I’m not entirely sure exactly how they shape it. Elite men athletes are better than elite women athletes. I’m not sure why, or if anybody knows exactly why. But i do think this is a reality that must be addressed.

For example, I remember reading that a particular sports organization decided that testosterone levels would be decisive in whether a person could compete in women’s sports. In that case, part of participating in women’s sports is training without the advantage of higher testosterone levels.

In this is true then some women are barred from women’s sports without drugs to lower their testosterone levels. This should not be an argument that they are not women. They can still largely participate in womanhood. But they are excluded from this aspect of it, which can cause a lot of hurt (that i’m sure i don’t fully appreciate.)

This leads to your argument that the needs of trans girls are the most urgent, and trump everything else. I have a lot of sympathy for this argument. But I was only a mediocre athlete. I enjoyed competitive sports but they never gave my life any meaning beyond the camaraderie involved. And I wonder if that keeps me from fully appreciating the cost to the meaning of women’s sports.
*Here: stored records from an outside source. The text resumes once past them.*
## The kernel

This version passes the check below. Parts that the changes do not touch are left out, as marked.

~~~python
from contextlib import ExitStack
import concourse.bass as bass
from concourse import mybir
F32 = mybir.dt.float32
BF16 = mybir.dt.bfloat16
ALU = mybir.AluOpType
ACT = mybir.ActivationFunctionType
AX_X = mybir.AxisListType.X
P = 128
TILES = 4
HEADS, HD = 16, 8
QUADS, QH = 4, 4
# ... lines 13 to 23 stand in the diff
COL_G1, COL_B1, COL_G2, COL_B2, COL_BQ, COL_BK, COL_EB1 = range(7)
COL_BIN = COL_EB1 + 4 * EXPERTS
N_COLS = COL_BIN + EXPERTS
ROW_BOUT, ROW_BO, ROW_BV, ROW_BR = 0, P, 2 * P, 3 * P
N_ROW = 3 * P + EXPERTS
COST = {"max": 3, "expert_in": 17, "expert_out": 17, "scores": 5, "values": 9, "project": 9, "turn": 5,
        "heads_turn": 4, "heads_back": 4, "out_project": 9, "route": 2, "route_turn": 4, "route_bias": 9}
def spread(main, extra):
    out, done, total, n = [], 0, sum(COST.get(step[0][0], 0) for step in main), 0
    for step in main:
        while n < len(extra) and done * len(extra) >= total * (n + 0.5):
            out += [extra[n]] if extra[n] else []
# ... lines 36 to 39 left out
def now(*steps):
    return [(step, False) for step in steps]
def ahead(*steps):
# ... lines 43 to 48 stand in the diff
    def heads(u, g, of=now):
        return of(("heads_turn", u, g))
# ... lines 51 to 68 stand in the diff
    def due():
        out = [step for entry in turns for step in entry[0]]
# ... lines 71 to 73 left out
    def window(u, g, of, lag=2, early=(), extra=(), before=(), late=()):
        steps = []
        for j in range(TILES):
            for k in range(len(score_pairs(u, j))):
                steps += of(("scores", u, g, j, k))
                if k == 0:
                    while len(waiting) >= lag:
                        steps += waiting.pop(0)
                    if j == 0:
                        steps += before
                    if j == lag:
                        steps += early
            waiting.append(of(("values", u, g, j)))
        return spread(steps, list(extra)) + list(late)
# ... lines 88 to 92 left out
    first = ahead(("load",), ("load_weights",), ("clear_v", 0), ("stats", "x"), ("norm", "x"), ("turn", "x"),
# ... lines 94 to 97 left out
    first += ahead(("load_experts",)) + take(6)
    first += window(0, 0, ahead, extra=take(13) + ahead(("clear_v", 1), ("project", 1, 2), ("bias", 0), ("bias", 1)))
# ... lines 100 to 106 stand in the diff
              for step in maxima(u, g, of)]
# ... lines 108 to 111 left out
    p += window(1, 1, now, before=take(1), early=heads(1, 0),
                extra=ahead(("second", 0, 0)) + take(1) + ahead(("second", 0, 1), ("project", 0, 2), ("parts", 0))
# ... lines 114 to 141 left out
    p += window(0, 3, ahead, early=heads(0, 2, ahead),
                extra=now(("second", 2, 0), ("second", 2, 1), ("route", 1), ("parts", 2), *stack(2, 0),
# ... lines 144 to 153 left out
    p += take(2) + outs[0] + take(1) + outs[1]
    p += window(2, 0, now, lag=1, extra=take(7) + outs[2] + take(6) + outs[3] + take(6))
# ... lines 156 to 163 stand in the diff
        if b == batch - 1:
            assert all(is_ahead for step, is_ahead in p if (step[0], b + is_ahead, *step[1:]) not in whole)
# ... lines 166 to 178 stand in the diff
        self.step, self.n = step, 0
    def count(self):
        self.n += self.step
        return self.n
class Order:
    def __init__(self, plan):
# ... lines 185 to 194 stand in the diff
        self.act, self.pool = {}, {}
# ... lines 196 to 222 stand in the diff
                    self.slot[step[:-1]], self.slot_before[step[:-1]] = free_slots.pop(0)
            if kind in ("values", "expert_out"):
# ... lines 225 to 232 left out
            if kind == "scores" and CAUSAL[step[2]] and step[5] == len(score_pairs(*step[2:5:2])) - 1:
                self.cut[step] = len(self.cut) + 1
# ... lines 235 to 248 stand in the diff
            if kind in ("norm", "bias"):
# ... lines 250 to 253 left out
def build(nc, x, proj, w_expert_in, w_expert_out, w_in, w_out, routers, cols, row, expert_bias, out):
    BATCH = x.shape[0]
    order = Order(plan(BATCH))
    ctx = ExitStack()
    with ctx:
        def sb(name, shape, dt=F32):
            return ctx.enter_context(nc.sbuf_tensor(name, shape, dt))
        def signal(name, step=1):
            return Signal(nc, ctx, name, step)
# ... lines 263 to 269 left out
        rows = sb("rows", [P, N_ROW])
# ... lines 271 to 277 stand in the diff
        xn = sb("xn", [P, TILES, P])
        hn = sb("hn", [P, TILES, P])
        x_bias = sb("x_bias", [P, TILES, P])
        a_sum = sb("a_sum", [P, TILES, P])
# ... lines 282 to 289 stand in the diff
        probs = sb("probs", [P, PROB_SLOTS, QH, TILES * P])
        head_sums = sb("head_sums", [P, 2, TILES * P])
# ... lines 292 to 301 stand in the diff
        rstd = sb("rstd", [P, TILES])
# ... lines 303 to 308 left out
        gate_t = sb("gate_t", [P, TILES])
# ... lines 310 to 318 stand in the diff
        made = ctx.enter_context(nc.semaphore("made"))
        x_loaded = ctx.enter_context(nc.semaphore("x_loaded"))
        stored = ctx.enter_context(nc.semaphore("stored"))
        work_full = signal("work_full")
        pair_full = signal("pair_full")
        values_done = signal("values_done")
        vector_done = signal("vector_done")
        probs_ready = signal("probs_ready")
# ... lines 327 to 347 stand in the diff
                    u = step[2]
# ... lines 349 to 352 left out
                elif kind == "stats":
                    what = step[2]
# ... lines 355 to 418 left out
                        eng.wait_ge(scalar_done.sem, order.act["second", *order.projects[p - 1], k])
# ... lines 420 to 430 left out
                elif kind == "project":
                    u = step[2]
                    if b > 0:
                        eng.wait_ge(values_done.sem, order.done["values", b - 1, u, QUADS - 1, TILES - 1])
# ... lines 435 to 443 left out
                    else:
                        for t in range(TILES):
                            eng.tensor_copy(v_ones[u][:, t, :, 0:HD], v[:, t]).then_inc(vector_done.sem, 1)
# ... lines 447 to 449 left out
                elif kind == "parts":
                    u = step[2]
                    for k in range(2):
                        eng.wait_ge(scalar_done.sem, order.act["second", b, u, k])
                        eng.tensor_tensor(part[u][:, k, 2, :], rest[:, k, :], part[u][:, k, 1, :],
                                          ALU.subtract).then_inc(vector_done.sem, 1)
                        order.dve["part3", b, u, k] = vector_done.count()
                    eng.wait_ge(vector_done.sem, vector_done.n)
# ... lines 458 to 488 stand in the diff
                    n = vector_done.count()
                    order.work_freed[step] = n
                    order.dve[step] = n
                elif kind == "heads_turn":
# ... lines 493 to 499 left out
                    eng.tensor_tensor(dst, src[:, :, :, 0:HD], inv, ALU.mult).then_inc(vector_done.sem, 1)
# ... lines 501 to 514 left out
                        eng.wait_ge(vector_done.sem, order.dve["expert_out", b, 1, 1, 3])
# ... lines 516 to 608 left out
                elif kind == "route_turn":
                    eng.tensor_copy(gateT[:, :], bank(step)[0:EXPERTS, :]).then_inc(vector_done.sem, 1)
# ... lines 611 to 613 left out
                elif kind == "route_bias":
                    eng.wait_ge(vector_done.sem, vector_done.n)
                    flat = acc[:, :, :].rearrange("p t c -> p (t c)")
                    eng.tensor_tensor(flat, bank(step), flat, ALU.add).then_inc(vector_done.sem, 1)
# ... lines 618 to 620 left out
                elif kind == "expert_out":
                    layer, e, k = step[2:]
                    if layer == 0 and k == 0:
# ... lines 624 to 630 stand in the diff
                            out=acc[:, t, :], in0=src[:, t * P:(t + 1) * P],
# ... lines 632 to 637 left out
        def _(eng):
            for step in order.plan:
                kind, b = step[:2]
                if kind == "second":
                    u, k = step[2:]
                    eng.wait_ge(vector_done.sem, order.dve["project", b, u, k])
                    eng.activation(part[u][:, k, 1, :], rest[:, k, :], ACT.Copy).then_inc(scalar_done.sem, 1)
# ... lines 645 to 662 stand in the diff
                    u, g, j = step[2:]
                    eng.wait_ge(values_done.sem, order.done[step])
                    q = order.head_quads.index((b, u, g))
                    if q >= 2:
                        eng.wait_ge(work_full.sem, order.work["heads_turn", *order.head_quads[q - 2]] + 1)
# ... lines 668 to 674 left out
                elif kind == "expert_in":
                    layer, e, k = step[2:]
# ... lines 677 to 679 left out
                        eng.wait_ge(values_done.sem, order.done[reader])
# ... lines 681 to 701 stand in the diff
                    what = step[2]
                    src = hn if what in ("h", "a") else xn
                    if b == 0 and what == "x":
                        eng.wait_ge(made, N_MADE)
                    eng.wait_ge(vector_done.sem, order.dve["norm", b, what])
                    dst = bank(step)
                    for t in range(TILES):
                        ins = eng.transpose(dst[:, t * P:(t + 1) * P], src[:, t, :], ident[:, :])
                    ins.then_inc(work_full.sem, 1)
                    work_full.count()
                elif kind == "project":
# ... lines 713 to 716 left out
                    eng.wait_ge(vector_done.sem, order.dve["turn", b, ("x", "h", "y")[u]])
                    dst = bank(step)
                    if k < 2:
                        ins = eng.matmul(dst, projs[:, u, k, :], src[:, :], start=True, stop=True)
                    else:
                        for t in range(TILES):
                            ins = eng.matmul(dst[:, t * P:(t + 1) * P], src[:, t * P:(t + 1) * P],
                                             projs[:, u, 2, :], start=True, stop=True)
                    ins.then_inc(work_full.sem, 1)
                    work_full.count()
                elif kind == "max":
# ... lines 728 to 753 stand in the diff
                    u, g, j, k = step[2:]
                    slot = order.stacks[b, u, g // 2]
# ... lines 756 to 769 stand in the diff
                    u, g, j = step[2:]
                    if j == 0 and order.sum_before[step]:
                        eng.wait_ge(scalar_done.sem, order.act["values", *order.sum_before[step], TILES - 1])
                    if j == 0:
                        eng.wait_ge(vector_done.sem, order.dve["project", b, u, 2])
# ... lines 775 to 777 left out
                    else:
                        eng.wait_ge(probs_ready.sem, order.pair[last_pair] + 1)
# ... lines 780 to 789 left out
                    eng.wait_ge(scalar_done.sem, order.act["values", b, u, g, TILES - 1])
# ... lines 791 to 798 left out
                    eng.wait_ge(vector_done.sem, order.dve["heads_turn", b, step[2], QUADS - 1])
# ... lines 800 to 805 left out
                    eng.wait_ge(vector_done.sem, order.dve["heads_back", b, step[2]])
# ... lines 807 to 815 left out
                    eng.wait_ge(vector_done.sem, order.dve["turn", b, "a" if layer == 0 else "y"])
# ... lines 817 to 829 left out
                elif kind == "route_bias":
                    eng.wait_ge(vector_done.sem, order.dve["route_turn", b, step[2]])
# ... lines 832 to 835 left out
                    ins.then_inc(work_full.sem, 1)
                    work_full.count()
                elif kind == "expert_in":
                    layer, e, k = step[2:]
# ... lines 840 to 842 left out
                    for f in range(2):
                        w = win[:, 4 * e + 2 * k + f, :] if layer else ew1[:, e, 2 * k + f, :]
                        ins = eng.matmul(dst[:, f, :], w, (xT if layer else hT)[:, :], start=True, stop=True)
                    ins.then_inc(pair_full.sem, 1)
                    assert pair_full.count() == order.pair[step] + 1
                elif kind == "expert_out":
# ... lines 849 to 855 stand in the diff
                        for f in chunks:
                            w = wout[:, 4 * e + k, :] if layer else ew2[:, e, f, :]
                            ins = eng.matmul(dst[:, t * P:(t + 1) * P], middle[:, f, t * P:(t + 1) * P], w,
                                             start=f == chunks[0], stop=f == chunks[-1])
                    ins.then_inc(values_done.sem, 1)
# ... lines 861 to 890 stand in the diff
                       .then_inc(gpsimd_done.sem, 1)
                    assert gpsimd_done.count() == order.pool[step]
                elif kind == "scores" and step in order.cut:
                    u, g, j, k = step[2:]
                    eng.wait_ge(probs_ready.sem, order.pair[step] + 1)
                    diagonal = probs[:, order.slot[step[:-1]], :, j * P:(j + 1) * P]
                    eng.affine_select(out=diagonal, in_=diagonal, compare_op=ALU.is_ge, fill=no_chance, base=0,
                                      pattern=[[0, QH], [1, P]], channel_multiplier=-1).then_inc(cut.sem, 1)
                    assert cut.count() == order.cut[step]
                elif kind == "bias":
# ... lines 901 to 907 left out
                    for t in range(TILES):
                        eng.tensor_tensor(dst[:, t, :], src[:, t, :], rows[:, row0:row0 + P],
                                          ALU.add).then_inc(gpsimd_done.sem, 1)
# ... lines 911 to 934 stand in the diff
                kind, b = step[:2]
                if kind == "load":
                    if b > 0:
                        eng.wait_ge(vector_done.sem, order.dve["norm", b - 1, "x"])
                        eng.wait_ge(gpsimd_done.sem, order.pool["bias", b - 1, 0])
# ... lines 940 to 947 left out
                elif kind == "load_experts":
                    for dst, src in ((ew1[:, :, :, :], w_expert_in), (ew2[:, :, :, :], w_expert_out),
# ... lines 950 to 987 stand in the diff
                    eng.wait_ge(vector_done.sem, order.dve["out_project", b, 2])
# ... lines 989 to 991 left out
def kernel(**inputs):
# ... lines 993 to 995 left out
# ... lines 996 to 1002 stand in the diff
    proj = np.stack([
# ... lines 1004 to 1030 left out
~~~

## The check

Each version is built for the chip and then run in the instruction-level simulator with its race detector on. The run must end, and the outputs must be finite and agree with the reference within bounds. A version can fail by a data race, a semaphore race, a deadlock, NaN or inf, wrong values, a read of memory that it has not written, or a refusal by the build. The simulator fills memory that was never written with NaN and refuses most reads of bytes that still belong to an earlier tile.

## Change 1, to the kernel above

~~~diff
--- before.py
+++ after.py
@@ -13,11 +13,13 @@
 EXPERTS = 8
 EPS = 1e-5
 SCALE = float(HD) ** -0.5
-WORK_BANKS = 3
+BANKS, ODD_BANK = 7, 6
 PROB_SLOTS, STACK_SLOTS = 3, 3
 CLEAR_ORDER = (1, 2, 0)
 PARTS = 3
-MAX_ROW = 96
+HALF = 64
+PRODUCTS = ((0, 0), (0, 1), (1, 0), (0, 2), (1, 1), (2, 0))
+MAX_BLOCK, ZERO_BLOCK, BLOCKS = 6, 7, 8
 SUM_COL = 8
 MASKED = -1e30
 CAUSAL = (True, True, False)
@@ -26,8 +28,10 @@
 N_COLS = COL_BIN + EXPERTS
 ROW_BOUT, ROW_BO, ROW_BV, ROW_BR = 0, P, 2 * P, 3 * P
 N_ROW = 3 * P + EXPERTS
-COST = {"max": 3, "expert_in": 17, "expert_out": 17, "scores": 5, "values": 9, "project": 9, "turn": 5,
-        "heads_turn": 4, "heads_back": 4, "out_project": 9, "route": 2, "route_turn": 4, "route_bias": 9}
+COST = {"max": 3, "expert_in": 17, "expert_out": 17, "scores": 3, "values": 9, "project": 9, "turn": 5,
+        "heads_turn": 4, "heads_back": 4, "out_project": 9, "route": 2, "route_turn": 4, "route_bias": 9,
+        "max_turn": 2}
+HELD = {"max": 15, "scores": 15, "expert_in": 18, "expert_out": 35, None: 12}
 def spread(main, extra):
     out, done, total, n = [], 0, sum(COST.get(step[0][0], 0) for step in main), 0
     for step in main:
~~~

It may also be that testosterone should not be the decisive difference between men’s and women’s sports. Testosterone is just one advantage among many. Then we must argue over the meaning of sports. And to some degree we are creating that meaning through that argument, but it is creativity that must be constrained by reality in the sense that we cannot ignore these particular physical tendencies of women.

In summary, then, I do not think it is unreasonable for women athletes, particularly elite ones, to worry about fairness in the game. It is not automatically transphobic (although it can be). And it is a really hard issue.

A good analogy may be the debate over whether Oscar Pistorius could compete with his artificial legs. That debate was appropriate, but also required a great deal of sensitivity. The need for sensitivity here is even greater. Nobody tried to argue that Pistorius was not really human, or a man, because his bionic legs might give him an unfair advantage in running. Unfortunately, people are trying to argue that trans women are not really women because they might, on average, have a competitive advantage over other women.

The issue is we have an existing way of segregation that touches on a very sensitive topic. This is a very recent way of segregating, and imo, not too late to revise or amend, given what we know now.

Will people feel robbed if we segregated based on strength, or height, or weight, or endurance? If not, why? Will this feeling of being robbed only be relevant for the transition period (i.e. I could’ve gotten the scholarship if I played against people of all heights, but now I can only play amongst those that are over 6’, there’s no way I get that scholarship now)?

When you get to the professional leagues – honestly, that’s up to them, and if they want to set a limit on testosterone (as long it’s not applied only to AMAB women) then that’s their business.

But for HS/college sports covered by the XO, I think “fairness” should take a back seat to non-discrimination.

Again, this entire conversation is awkward because the concept of “women’s sports” requires something like a “biological sex”, and it is about explicitly discriminating against people based on “biological sex”.

Basically, women’s sports comes down to “we don’t want to have to compete with men because of their bodies and their hormones”.
And a lot of the trans experiences comes down to “I’m a woman trapped inside of a man’s body with man’s hormones.”

It’s not that transgender women are a problem. It’s that the concept of “women’s sports” is sexist, and the inclusion of transgender women highlights that fact.

I agree with you about basically everything else here. And hopefully the practical/political/emotional consequences of giving trans-women the freedom to partake in sports with their own gender is relatively small.